A new survey shows it is the smallest and largest New Zealand wineries that have shown the most growth in 2011 - while the country's UK chief is calling on wineries to be 'more confident' on pricing.
While wineries across the spectrum have improved their profitability during the past financial year, those at the smaller and larger ends of the earning spectrum, earning below NZ$1m and above NZ$10m in revenue, have improved profitability by the greatest amount, the survey from Deloitte shows.
Vintage 2011, released this week by Deloitte and New Zealand Winegrowers, tracks the results of survey respondents accounting for nearly a third of the industry’s export sales revenue for the 2011 financial year.

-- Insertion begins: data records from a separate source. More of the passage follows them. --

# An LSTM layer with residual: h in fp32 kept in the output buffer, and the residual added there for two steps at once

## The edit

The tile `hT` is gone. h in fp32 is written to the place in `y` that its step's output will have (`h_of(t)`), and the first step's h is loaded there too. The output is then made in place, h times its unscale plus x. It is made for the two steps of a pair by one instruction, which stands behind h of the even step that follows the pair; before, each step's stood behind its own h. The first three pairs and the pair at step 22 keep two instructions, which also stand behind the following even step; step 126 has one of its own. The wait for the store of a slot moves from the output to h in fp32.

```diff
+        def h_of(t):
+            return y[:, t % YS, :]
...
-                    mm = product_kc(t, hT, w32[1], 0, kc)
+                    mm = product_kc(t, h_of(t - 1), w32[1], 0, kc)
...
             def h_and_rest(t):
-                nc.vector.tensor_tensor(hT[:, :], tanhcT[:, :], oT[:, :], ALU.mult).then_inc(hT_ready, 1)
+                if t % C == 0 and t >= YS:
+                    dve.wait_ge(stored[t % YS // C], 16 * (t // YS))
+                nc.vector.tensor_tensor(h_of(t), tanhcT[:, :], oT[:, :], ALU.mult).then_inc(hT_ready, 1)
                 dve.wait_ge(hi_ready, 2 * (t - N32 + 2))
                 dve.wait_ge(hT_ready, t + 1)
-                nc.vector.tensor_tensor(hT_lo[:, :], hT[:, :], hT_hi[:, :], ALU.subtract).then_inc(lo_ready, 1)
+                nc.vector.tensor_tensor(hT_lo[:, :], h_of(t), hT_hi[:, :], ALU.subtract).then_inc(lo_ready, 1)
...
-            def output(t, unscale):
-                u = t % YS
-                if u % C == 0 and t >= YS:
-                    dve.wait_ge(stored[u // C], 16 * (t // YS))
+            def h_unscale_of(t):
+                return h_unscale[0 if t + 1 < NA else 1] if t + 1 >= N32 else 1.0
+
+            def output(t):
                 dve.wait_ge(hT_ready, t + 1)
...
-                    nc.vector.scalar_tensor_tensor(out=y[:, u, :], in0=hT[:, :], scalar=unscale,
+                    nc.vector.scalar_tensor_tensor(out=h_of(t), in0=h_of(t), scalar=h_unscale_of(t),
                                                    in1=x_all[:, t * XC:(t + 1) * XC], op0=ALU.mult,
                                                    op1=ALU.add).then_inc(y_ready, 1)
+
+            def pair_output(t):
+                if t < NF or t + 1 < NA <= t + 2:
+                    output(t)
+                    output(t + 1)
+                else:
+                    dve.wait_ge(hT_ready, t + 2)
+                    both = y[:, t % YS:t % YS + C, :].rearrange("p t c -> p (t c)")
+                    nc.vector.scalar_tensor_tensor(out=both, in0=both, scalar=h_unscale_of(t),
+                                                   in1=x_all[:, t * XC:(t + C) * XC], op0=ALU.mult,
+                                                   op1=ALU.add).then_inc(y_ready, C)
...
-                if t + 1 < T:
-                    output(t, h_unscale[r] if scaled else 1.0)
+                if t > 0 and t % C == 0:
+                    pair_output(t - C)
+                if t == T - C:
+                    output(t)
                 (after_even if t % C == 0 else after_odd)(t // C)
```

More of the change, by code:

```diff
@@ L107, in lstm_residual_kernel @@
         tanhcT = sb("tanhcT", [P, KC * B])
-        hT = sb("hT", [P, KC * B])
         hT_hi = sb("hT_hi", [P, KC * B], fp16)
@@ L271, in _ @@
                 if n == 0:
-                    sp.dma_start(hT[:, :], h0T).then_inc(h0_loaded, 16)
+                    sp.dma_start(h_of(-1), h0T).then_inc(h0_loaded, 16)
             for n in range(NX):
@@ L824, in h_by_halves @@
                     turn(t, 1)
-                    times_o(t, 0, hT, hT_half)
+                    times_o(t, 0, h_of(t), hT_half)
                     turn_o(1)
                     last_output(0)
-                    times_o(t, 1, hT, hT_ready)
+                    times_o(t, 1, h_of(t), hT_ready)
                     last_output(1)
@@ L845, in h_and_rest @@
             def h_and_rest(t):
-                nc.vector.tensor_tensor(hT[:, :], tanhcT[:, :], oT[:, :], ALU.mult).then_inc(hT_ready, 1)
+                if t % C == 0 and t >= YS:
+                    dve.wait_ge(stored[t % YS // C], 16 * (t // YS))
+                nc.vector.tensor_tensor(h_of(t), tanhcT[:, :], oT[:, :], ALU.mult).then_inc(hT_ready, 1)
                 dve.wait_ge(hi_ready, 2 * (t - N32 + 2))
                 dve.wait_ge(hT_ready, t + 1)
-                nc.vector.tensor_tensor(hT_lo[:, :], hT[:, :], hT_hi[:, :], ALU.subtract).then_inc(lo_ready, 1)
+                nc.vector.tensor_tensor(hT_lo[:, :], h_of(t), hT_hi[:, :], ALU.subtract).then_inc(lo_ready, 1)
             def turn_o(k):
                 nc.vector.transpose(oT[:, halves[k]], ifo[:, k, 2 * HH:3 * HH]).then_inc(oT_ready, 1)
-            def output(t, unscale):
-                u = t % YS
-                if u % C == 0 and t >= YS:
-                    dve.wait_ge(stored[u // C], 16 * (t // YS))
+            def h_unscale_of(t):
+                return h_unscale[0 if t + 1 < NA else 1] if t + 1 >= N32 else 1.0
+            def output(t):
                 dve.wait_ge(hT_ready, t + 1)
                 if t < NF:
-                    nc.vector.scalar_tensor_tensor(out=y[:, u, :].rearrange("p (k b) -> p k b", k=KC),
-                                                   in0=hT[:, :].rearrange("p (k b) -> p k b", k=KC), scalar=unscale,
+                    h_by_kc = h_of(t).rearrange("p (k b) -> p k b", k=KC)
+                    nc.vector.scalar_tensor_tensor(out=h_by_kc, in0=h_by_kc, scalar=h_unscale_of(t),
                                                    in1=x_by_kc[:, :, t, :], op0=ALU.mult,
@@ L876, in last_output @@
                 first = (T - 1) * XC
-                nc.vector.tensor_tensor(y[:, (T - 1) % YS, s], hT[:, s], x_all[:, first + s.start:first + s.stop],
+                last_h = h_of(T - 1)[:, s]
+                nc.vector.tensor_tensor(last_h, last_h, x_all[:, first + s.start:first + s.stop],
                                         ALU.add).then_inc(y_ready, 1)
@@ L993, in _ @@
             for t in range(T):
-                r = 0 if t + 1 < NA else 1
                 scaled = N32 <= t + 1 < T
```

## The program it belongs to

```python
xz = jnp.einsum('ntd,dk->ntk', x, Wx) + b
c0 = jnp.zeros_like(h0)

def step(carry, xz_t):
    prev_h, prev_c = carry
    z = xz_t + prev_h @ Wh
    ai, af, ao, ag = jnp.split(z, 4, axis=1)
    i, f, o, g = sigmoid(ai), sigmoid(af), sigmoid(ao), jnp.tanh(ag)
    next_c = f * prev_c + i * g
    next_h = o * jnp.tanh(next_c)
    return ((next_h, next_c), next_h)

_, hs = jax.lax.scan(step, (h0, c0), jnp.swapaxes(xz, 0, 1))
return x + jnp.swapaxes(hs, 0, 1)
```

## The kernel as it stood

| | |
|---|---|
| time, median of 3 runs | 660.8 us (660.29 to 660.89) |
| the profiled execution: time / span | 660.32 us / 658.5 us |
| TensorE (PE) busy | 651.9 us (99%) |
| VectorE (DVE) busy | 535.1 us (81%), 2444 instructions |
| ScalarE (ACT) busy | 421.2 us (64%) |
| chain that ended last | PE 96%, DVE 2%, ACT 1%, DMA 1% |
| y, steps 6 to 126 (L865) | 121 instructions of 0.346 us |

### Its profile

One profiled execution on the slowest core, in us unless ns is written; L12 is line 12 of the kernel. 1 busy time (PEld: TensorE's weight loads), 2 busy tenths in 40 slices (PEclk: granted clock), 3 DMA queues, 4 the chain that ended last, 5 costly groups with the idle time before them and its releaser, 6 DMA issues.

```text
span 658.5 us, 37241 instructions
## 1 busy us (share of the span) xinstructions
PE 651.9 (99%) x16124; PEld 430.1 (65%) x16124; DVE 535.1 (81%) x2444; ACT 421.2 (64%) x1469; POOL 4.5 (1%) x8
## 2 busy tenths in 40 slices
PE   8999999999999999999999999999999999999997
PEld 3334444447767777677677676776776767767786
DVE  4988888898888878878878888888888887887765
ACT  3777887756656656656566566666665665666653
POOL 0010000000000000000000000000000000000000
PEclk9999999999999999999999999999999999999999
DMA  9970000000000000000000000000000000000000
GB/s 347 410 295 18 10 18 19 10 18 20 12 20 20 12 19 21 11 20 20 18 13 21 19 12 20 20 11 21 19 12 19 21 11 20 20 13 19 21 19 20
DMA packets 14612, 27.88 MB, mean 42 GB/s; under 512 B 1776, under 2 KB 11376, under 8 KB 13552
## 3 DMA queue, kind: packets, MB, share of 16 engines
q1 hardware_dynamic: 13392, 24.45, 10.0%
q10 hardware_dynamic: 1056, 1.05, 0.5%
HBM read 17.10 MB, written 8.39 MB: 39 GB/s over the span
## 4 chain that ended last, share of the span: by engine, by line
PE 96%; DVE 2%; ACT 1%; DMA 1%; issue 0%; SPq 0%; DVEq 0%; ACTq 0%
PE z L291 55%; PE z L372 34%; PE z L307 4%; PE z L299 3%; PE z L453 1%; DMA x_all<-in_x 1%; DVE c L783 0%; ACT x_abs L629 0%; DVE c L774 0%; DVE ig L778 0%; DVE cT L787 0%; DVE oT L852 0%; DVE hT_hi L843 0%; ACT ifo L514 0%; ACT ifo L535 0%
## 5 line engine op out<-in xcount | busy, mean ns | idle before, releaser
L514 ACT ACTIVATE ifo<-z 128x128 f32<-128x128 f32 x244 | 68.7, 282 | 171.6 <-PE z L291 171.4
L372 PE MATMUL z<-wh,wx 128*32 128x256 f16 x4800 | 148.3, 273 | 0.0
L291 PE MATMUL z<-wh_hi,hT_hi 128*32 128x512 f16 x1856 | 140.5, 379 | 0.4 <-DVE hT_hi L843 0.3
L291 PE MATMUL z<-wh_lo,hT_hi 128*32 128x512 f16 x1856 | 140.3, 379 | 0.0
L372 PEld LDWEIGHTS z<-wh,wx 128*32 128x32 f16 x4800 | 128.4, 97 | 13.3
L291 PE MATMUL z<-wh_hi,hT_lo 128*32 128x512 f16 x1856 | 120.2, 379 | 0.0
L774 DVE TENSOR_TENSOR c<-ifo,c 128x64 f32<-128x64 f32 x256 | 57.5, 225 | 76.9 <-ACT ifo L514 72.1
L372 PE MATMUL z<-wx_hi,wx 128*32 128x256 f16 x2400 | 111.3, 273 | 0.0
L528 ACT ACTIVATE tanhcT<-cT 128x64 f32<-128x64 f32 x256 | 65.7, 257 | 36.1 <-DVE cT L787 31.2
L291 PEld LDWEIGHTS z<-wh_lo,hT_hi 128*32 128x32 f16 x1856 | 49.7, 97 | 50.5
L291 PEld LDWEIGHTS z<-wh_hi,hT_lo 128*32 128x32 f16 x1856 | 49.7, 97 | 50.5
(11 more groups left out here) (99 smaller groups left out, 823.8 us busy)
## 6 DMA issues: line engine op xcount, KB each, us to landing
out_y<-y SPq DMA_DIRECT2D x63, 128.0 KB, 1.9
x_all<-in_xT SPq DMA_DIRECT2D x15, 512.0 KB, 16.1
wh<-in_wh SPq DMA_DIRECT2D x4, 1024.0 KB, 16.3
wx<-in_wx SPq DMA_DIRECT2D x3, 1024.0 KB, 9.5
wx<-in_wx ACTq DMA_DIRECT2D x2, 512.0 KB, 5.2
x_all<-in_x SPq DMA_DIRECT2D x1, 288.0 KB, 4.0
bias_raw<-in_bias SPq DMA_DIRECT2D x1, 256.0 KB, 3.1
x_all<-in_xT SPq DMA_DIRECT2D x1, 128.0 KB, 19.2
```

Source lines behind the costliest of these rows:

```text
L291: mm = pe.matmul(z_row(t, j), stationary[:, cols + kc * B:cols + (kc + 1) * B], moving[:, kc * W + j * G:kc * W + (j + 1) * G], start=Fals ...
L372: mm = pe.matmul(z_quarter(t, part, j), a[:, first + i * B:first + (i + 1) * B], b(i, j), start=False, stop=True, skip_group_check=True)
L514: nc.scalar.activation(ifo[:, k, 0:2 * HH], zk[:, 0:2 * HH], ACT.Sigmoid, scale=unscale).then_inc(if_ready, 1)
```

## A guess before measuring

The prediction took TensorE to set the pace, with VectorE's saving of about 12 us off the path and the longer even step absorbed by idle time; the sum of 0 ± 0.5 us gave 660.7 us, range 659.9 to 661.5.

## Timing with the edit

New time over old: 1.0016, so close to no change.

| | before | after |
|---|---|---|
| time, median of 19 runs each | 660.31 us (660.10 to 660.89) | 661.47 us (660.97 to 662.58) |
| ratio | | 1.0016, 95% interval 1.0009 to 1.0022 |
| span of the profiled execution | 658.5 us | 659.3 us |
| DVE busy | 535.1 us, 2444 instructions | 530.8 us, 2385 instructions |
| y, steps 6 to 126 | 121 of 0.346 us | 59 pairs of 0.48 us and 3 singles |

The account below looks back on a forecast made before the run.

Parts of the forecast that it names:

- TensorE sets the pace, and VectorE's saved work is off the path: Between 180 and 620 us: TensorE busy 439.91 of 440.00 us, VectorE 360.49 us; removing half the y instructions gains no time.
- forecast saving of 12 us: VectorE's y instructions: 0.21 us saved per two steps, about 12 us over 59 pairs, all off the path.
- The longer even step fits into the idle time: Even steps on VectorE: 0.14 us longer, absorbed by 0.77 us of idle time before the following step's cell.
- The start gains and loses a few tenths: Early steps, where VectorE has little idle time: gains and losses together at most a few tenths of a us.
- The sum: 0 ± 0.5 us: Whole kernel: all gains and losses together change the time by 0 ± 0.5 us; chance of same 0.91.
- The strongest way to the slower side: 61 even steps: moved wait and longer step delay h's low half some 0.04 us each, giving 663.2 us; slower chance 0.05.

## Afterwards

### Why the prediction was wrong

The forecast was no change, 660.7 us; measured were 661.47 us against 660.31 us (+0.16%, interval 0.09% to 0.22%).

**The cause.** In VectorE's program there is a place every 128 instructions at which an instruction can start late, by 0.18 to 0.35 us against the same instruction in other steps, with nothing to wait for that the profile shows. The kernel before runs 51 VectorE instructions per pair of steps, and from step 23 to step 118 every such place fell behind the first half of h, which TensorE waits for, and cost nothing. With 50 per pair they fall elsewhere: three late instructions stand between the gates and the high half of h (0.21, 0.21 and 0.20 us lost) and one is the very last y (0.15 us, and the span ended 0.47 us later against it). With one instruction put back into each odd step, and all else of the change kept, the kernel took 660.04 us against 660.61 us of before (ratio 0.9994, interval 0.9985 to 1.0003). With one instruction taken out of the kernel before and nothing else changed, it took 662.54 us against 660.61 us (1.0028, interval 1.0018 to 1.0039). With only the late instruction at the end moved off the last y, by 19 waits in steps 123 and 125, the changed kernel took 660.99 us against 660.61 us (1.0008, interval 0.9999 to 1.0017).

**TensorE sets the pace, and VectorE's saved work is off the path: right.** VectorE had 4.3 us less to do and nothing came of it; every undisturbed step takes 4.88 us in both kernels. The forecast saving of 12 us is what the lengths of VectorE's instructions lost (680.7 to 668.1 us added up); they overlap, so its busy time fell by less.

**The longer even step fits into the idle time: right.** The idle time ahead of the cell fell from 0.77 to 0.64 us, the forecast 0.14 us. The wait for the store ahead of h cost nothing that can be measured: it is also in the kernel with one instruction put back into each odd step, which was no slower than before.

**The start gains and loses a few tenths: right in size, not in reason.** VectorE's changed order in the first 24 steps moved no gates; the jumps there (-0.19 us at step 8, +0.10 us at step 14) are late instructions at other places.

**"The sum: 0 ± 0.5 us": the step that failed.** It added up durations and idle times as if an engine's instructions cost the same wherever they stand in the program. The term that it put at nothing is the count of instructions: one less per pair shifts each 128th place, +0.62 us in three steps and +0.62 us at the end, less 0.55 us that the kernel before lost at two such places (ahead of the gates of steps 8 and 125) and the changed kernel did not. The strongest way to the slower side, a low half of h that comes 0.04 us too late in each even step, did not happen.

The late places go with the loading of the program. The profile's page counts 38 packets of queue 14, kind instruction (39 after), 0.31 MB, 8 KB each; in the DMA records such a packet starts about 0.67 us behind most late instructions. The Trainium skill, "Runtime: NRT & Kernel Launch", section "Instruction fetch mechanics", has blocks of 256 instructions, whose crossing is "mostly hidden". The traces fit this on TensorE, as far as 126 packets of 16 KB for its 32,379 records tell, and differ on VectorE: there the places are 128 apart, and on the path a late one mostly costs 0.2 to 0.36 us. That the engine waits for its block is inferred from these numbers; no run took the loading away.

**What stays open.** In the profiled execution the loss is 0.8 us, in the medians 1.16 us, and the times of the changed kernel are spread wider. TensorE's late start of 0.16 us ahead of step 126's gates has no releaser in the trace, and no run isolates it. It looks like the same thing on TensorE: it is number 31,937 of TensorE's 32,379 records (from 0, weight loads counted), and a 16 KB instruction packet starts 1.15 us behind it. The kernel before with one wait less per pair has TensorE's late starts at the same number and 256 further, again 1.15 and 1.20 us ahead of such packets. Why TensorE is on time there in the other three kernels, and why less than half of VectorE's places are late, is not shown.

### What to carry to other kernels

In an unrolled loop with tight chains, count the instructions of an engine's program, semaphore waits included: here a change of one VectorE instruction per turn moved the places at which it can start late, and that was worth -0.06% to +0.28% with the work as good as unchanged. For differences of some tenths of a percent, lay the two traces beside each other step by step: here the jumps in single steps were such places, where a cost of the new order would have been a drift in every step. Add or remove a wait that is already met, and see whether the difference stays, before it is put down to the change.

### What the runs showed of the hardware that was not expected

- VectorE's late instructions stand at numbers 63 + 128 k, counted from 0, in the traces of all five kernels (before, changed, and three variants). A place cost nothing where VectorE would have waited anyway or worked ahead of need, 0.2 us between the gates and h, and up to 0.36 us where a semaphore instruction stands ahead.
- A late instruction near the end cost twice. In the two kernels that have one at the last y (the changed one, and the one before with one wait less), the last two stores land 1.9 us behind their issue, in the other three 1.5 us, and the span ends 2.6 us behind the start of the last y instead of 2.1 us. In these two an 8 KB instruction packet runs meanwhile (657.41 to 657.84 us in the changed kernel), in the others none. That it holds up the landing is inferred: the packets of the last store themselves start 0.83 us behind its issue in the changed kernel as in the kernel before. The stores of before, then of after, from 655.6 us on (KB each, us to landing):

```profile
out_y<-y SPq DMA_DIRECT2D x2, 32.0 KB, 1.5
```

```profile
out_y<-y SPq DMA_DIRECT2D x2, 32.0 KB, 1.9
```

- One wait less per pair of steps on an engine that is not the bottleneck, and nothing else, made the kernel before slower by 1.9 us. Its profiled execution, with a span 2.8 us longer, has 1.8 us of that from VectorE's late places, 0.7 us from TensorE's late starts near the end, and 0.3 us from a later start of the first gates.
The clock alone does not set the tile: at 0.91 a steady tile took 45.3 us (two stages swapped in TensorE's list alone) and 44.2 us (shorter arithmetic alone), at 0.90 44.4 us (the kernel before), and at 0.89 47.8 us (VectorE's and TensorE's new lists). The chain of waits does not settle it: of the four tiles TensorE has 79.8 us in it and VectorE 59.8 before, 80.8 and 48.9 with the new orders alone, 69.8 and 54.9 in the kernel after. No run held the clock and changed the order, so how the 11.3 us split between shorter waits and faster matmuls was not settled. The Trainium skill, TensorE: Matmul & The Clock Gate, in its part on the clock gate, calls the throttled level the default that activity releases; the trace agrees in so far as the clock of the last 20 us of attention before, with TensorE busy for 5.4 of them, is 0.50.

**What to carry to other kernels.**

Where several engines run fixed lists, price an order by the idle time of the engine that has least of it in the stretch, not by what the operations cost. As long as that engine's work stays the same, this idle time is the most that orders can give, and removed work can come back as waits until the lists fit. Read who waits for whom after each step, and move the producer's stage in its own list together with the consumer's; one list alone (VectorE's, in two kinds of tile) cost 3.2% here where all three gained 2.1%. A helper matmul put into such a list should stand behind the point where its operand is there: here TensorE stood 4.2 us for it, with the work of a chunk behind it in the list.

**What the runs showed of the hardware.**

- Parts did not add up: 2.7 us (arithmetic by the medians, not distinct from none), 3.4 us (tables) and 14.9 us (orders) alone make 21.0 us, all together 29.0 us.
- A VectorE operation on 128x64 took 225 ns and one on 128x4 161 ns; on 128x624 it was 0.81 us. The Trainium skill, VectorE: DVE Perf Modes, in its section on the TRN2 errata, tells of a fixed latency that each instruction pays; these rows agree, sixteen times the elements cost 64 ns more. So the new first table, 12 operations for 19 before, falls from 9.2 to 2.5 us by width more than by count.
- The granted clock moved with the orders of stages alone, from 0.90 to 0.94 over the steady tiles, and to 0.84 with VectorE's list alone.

Deloitte partner Paul Munro said, ‘These movements are positive, and certainly are cause for optimism that the industry is showing signs of a turnaround from the declining profitability exhibited over recent years. But there is some way to go before it could be considered a full recovery.’
The most profitable category in this year’s survey was the wineries earning less than NZ$1m in revenue, with an average profit of 17.4%. Part of this improvement was likely to be due to the reduction in costs from selling grapes rather than processing them for sale.
The next most profitable category was the largest wineries, earning more than NZ$20m in revenue. This group’s average profit was 15.3%, up from 7.8% last year, on the back of high gross margins and lower debt servicing costs.
For the smaller wineries in the $1m-5m revenue category, the 2011 financial year saw effectively a sixth consecutive year of negative returns largely due to lower gross margins and relatively high administration expenses.
The survey said ‘issues of high indebtedness combined with reduced land values continue to plague the industry, and despite efforts to reduce costs many wineries are still struggling to become profitable – particularly among smaller wineries.’
From the UK perspective, however, New Zealand wineries should be more than optimistic – they should be ‘bullish’, David Cox, european director for New Zealand Winegrowers said, adding that he was ‘asking producers to be more confident in terms of their pricing.’
‘I am quite bullish about the prospects of the New Zealand market,’ he told Decanter.com. ‘We continue to build value ahead of volume.’
Cox said he believes that the fact the average bottle price of a New Zealand is £6.21, compared with a national average for all wine of £4.80, is cause for optimism in the midst of a recession.
‘Above £8-10 the UK consumer is less price-sensitive. And in that bracket New Zealand has 22% of all wines sold.’
Philip Gregan, CEO of New Zealand Winegrowers, said despite progress, ‘the high New Zealand dollar has continued to make the export environment particularly challenging for many producers.’